New Leukemia Drug Gets FDA Nod
Sept. 7, 2012 -- The FDA has approved Pfizer's Bosulif for the treatment of chronic myelogenous leukemia (CML) for people who do not respond to or who cannot tolerate other treatments.
CML is a relatively rare disease. It strikes about 5,400 people a year. Most people have a rare mutation, dubbed the Philadelphia mutation, which causes the bone marrow to make too much tyrosine kinase enzyme. Bosulif inhibits this enzyme.
Other drugs approved for CML -- Gleevec and Tasigna from Novartis and Sprycel from Bristol-Myers Squibb -- inhibit tyrosine kinase in other ways.
"With the approval of tyrosine kinase inhibitors, we are seeing improvements in the treatment of CML based on a better understanding of the molecular basis of the disease," said Richard Pazdur, MD, director of the FDA's office of hematology and oncology products, said in a news release.

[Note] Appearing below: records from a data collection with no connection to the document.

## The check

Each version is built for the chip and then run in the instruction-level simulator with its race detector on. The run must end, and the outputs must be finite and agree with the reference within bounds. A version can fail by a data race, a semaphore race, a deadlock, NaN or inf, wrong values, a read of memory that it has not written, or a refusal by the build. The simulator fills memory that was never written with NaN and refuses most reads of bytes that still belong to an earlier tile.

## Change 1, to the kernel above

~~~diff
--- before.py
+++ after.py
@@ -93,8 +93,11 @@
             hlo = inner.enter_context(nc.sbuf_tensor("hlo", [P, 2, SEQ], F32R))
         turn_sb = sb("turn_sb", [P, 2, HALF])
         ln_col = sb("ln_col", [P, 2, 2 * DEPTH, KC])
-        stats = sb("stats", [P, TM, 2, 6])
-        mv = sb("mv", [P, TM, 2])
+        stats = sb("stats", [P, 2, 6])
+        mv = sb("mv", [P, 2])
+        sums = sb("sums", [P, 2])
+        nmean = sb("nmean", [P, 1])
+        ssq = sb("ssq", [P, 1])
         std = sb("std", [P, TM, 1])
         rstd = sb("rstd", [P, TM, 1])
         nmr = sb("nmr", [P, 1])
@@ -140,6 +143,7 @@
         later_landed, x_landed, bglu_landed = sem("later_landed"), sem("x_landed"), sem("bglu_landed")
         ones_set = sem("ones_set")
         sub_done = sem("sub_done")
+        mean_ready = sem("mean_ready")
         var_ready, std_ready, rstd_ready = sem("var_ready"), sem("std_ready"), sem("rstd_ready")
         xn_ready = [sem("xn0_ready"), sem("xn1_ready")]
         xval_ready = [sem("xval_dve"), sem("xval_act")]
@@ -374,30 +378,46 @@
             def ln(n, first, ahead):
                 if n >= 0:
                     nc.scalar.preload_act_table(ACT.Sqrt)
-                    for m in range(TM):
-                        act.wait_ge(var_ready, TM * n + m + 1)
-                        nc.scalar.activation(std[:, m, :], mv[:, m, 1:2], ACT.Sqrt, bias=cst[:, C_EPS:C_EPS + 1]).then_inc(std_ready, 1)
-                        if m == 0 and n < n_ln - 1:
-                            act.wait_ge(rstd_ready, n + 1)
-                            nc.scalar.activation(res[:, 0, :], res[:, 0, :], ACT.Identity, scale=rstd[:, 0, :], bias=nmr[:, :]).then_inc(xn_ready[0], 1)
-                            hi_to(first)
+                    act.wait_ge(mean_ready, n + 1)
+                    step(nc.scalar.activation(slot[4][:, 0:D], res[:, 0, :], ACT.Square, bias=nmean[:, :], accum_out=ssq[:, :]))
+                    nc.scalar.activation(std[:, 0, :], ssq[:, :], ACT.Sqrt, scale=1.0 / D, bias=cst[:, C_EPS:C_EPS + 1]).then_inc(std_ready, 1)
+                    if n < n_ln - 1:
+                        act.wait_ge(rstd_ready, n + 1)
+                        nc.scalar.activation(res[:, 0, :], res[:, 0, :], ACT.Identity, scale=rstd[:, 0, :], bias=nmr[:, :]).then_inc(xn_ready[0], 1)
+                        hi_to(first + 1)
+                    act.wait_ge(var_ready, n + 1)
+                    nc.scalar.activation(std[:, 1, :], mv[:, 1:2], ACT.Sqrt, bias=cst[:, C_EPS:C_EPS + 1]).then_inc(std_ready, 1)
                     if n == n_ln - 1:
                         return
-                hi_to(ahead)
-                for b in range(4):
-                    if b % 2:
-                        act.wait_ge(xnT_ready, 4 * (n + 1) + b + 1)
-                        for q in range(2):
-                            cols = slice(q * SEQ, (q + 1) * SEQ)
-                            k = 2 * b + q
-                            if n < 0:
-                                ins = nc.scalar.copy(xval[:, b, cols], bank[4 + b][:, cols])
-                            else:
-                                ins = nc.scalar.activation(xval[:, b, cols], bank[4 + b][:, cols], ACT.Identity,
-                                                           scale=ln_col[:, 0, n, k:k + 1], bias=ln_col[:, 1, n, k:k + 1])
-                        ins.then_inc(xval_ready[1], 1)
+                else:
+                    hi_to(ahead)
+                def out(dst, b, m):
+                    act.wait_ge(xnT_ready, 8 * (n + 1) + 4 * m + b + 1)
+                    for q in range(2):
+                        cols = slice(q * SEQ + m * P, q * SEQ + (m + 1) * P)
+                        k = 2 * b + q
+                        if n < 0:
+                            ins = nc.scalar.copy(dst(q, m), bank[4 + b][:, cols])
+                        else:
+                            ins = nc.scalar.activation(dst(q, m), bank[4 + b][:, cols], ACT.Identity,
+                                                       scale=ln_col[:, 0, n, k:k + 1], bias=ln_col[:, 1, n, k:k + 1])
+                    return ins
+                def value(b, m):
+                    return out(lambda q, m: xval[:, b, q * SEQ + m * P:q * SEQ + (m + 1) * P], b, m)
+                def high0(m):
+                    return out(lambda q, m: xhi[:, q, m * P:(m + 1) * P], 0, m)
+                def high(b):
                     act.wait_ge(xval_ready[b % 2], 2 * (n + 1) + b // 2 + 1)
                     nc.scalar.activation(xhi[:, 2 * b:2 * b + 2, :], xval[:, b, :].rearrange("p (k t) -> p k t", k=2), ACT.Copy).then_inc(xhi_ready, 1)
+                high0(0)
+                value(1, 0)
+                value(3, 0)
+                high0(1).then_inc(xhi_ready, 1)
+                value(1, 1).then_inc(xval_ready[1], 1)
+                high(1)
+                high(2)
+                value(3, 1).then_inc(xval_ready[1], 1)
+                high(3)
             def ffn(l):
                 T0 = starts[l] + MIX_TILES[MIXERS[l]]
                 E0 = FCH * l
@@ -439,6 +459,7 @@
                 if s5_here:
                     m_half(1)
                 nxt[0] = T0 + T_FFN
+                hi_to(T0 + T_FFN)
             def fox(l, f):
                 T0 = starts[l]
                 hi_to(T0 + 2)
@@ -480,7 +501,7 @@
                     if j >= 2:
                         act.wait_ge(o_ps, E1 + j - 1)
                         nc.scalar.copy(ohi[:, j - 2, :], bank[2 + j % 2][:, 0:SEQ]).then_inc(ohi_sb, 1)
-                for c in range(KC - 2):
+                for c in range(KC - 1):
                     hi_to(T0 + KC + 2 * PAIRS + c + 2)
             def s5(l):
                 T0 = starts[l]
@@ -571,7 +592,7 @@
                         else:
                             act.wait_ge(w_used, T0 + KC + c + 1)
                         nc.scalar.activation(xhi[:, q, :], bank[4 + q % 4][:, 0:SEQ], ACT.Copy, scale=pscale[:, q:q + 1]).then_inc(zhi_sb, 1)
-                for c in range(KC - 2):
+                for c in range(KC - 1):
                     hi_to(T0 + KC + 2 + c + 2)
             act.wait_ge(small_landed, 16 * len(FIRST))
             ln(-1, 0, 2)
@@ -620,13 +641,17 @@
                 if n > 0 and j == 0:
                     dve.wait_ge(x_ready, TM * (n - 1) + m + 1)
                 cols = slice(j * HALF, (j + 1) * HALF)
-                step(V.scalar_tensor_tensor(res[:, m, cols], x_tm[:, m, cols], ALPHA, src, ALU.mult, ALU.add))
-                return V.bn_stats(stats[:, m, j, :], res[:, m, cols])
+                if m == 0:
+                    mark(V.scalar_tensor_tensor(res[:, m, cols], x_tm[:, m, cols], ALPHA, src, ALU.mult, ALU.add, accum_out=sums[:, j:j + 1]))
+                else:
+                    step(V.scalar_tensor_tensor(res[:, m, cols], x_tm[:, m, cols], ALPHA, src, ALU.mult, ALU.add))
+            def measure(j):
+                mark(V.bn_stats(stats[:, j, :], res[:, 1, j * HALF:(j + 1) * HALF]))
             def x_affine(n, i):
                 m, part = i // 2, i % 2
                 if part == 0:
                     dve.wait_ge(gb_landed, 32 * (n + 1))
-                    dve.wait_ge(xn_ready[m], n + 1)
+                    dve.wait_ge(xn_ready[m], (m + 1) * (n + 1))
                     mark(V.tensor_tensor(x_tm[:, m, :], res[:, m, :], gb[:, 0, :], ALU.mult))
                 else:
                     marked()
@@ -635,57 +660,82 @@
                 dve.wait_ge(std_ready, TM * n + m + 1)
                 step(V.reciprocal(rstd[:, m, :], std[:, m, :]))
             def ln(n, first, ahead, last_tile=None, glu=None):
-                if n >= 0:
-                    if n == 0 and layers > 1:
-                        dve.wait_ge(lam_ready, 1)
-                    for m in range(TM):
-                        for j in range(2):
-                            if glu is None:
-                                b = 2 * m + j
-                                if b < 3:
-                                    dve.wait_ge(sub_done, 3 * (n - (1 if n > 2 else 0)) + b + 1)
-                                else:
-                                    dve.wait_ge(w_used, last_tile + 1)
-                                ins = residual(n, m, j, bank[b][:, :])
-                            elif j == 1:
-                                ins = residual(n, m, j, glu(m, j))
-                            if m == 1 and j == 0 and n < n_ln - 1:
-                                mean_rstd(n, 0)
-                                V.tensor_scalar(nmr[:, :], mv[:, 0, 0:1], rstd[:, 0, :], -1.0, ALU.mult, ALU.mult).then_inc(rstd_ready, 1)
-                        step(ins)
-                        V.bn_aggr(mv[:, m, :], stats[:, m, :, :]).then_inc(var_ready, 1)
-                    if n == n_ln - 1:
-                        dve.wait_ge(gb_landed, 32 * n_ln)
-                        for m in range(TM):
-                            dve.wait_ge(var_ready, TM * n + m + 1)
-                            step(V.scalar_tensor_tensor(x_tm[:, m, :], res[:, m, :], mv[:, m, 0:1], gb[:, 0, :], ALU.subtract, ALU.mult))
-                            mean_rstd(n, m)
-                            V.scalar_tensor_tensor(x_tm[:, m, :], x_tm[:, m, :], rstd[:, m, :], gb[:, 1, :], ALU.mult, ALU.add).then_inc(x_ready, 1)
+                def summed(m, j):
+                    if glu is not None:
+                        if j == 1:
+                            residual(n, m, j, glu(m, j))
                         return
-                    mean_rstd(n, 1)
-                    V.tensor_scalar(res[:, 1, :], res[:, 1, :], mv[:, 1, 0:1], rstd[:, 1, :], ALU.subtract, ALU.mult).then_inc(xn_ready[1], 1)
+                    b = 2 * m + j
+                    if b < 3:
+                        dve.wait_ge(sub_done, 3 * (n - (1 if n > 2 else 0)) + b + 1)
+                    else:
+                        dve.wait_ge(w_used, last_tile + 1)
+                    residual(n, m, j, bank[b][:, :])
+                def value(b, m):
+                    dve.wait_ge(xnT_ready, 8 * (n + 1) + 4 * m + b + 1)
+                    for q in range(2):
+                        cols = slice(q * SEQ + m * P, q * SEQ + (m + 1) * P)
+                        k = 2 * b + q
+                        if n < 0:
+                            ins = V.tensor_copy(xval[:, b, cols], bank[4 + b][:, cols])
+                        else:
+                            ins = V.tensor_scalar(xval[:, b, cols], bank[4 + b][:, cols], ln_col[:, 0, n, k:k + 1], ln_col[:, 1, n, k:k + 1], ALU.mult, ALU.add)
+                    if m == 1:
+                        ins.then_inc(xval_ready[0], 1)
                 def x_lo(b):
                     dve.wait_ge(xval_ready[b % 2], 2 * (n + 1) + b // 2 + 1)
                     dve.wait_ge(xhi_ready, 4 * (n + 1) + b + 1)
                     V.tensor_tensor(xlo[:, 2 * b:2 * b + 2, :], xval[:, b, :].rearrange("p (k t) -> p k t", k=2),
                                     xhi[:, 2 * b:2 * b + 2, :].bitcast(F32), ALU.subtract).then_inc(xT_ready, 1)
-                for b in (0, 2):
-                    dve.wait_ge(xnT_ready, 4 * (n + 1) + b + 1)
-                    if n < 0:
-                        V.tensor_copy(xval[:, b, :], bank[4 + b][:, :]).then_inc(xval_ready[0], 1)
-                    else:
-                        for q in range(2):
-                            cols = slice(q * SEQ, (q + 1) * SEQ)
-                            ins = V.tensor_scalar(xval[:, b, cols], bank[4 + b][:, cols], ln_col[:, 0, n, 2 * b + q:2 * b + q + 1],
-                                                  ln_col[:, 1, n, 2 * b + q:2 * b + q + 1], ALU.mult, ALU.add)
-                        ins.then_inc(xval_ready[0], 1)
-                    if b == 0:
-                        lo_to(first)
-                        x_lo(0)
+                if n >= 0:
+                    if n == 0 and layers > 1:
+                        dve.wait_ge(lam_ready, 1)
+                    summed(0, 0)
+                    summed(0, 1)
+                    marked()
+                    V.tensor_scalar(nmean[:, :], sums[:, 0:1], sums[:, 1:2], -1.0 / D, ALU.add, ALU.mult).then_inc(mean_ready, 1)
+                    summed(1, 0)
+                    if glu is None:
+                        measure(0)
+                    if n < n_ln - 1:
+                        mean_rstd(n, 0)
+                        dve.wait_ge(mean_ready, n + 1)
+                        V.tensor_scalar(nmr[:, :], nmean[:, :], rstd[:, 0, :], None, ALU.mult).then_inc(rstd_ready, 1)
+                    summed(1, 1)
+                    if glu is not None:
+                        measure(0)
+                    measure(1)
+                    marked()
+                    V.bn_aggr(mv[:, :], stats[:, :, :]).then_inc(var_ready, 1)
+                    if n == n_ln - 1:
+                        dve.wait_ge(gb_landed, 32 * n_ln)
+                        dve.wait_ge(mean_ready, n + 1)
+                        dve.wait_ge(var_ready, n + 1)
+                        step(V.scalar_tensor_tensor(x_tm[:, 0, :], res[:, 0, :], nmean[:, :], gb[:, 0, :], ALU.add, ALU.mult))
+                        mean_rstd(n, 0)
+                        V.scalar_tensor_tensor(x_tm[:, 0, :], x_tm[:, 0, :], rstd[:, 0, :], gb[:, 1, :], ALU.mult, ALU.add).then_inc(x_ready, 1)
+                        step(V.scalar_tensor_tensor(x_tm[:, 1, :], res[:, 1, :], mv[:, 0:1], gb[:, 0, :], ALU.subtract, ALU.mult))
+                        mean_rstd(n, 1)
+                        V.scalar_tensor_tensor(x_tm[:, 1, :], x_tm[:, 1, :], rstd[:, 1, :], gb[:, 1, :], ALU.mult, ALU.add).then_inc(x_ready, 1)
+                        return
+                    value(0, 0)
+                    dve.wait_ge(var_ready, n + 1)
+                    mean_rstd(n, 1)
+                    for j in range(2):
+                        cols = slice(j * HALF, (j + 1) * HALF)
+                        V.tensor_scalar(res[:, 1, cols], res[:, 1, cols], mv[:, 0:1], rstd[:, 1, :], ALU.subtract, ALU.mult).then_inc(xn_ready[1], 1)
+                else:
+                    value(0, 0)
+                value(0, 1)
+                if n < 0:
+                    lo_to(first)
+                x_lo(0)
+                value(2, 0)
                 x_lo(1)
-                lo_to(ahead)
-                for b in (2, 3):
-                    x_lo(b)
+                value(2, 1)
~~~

In clinical trials, 55% of CML patients previously treated with Gleevec or other drugs had a return to normal blood counts with no sign of leukemia within the first 48 weeks of treatment with Bosulif.
The most common side effects of Bosulif are diarrhea, nausea, low blood platelet levels, vomiting, abdominal pain, rash, anemia, fever, and fatigue.